- Exercise requirements: From the records below, output exactly the lines running from the line containing "2055.9 | +20.6 |" through the line containing "byte, not more.", and no others.

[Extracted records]
►

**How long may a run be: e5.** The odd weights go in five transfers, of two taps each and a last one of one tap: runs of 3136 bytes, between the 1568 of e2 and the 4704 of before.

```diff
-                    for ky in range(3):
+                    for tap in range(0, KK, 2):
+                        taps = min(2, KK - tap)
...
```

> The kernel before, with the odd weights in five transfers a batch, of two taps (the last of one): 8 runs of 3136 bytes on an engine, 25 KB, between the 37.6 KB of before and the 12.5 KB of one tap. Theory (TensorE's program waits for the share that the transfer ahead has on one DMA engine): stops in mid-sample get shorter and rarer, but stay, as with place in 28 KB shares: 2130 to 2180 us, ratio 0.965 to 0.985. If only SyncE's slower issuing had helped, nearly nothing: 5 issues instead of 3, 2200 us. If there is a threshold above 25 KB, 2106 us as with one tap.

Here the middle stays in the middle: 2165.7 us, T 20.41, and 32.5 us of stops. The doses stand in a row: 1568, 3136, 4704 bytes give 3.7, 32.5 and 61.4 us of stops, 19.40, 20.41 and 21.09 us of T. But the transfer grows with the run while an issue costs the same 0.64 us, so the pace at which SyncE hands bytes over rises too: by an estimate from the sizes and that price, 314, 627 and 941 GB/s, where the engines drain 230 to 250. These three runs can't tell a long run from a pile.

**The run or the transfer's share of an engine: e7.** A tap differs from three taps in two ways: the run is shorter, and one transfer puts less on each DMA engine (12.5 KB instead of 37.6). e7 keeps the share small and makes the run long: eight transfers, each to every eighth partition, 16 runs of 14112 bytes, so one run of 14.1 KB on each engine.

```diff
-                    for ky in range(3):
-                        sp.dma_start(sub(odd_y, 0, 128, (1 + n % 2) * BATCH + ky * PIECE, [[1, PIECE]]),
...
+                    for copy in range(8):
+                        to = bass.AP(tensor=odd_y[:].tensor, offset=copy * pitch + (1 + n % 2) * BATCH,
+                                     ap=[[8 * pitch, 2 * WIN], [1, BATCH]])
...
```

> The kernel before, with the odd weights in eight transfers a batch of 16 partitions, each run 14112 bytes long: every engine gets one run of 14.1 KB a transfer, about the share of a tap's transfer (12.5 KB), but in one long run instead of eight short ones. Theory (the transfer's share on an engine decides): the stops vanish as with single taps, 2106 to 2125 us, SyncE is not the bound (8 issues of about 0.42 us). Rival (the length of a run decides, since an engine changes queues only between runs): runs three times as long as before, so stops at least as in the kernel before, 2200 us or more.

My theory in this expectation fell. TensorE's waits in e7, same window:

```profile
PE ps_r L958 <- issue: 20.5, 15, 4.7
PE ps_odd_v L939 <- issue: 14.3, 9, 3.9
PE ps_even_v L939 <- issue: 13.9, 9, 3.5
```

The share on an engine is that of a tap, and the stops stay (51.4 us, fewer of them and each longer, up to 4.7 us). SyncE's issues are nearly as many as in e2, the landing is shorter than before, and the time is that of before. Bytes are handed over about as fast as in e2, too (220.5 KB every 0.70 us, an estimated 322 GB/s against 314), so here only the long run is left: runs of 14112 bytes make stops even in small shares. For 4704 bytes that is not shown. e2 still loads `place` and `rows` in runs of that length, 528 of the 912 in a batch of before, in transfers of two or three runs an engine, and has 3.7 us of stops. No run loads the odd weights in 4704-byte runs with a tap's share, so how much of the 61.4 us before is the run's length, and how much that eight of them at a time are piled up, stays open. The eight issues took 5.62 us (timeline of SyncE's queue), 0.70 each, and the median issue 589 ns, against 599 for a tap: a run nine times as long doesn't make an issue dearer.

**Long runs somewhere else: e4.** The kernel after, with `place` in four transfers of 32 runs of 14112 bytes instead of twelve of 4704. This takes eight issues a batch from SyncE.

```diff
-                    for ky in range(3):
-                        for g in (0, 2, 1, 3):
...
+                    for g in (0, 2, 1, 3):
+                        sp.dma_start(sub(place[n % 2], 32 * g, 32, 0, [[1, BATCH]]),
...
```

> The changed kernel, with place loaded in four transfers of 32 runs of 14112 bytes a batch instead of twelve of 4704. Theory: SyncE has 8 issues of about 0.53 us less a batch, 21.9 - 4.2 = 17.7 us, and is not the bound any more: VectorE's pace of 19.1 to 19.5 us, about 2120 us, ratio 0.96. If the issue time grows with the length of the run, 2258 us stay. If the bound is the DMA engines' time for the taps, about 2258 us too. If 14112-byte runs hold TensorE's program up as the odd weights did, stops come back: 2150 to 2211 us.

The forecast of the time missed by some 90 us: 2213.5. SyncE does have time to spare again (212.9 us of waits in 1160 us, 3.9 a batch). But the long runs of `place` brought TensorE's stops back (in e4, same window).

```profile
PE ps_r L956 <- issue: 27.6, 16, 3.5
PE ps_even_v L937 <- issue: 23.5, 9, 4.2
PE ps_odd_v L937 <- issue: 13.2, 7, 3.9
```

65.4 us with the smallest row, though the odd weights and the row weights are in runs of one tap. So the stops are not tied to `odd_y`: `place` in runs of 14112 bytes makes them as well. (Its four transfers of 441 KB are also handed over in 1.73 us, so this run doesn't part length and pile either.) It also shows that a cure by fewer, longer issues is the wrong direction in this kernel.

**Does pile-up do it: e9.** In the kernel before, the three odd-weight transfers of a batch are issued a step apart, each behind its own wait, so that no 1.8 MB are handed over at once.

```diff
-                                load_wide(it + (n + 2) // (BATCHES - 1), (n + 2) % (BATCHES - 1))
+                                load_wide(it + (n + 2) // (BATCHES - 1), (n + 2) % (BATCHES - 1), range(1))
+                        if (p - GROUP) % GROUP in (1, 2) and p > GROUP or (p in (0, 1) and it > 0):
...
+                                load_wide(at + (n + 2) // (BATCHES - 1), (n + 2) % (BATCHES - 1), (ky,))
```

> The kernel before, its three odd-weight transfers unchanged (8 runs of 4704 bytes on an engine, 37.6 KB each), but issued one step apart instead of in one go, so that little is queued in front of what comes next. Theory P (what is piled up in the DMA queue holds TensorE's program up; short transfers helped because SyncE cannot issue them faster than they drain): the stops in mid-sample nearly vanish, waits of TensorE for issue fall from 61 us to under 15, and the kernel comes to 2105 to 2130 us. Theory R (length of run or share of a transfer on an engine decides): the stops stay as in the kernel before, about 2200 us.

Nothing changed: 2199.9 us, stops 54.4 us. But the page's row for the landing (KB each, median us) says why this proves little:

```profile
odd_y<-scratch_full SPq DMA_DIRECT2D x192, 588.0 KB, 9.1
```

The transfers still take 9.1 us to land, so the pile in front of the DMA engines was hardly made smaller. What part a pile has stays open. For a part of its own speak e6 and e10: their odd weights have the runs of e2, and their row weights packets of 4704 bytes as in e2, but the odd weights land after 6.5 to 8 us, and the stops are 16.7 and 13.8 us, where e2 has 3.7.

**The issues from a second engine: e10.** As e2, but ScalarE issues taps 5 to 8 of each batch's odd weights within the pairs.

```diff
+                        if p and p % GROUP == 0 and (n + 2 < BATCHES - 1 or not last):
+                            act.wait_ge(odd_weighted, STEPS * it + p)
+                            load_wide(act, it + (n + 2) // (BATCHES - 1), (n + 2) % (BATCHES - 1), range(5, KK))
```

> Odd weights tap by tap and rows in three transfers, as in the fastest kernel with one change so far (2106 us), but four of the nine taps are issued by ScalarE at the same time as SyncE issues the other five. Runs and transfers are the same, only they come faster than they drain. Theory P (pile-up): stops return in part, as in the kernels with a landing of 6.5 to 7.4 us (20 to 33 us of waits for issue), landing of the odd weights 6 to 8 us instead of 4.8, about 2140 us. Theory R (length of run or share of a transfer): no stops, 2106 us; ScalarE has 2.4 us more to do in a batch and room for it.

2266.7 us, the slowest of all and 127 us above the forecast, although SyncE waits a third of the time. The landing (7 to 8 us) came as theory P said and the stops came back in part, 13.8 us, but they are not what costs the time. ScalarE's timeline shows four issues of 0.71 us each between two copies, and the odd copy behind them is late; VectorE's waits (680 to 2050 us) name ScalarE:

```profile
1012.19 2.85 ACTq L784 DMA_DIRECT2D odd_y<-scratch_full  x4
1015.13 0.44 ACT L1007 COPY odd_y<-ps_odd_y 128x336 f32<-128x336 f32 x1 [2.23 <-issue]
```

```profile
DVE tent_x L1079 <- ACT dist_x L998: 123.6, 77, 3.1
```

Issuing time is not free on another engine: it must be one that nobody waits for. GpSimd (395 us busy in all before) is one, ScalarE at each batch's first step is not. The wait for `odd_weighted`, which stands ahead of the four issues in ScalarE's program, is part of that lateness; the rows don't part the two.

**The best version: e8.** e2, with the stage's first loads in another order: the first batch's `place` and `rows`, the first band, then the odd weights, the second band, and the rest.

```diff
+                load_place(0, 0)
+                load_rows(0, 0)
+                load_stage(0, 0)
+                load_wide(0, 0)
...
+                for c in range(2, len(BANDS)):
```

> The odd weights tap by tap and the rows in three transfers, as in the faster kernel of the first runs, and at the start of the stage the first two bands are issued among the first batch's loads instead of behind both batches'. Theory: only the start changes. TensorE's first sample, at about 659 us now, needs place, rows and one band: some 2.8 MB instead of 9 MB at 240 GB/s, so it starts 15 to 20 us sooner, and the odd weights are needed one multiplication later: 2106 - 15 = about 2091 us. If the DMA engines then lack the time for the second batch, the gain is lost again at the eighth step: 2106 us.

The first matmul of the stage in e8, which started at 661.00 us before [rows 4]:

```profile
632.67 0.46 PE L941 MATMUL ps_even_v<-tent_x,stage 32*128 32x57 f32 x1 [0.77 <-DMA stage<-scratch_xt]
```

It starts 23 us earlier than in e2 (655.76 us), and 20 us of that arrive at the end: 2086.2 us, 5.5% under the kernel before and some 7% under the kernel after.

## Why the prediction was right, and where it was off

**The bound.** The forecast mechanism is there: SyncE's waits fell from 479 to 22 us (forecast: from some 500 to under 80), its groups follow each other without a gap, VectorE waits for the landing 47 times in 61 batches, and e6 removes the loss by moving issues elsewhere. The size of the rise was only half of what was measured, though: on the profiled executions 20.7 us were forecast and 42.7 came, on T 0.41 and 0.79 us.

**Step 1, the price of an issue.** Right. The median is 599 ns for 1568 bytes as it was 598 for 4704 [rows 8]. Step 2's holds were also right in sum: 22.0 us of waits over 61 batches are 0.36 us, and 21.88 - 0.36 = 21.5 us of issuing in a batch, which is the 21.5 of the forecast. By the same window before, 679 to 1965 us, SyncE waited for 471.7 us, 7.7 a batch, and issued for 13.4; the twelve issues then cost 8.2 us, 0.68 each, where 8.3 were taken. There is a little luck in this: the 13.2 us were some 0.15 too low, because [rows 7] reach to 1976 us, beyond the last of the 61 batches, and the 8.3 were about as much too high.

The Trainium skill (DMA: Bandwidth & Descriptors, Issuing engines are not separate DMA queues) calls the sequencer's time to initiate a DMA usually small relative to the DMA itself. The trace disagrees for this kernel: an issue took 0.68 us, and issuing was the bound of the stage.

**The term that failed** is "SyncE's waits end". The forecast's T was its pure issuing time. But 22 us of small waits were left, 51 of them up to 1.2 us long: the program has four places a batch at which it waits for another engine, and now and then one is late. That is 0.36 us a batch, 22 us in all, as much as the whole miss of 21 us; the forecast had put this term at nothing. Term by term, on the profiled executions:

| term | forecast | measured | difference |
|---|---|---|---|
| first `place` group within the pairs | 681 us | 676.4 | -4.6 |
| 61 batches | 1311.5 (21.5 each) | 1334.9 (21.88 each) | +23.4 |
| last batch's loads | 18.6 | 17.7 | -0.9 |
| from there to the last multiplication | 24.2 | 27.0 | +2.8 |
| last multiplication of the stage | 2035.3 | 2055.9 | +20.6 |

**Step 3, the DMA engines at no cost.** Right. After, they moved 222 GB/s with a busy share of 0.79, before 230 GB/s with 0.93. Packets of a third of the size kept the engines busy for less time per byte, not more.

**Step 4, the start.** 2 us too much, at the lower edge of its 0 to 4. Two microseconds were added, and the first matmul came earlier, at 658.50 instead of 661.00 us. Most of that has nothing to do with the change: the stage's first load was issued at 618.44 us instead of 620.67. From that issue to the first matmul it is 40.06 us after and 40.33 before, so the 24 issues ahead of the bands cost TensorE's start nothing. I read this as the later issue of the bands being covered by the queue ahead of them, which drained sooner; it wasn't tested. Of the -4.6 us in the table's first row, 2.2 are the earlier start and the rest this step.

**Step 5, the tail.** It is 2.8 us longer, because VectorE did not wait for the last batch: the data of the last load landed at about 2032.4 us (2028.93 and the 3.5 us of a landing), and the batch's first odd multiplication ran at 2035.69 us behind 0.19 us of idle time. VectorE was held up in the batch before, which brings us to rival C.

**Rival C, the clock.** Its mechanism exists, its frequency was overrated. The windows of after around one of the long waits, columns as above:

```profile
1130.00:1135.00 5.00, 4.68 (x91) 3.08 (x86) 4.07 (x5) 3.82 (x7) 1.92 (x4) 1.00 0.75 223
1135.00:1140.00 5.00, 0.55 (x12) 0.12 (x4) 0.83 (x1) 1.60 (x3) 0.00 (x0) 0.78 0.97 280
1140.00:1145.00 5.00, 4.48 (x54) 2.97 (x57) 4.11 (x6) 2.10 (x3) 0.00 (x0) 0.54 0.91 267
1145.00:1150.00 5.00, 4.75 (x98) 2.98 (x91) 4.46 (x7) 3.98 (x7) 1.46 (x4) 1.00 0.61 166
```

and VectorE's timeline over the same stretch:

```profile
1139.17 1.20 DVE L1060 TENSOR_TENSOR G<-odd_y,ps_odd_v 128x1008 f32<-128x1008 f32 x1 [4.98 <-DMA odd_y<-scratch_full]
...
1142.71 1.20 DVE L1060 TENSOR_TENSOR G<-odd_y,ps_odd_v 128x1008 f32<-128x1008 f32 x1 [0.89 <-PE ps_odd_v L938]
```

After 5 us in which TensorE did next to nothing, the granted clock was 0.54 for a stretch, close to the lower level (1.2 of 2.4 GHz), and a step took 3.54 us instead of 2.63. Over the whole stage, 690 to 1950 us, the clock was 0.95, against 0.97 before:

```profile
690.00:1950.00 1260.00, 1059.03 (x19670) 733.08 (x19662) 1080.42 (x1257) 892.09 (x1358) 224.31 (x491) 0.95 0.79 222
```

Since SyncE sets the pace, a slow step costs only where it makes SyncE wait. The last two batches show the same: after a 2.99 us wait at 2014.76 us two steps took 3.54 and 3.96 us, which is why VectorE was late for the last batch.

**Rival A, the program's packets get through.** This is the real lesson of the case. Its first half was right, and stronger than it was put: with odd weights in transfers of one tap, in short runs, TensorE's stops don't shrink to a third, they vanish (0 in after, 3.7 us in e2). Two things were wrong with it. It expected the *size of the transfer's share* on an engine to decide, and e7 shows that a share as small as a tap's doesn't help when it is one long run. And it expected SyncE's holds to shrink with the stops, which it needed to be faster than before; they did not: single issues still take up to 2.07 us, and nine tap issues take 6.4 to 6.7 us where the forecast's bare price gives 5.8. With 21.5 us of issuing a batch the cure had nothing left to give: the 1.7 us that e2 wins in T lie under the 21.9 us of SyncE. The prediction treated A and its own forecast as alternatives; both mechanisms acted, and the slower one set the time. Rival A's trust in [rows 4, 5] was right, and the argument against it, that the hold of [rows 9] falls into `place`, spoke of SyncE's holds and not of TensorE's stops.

◄

- Result of the exercise:
| last multiplication of the stage | 2035.3 | 2055.9 | +20.6 |

**Step 3, the DMA engines at no cost.** Right. After, they moved 222 GB/s with a busy share of 0.79, before 230 GB/s with 0.93. Packets of a third of the size kept the engines busy for less time per byte, not more.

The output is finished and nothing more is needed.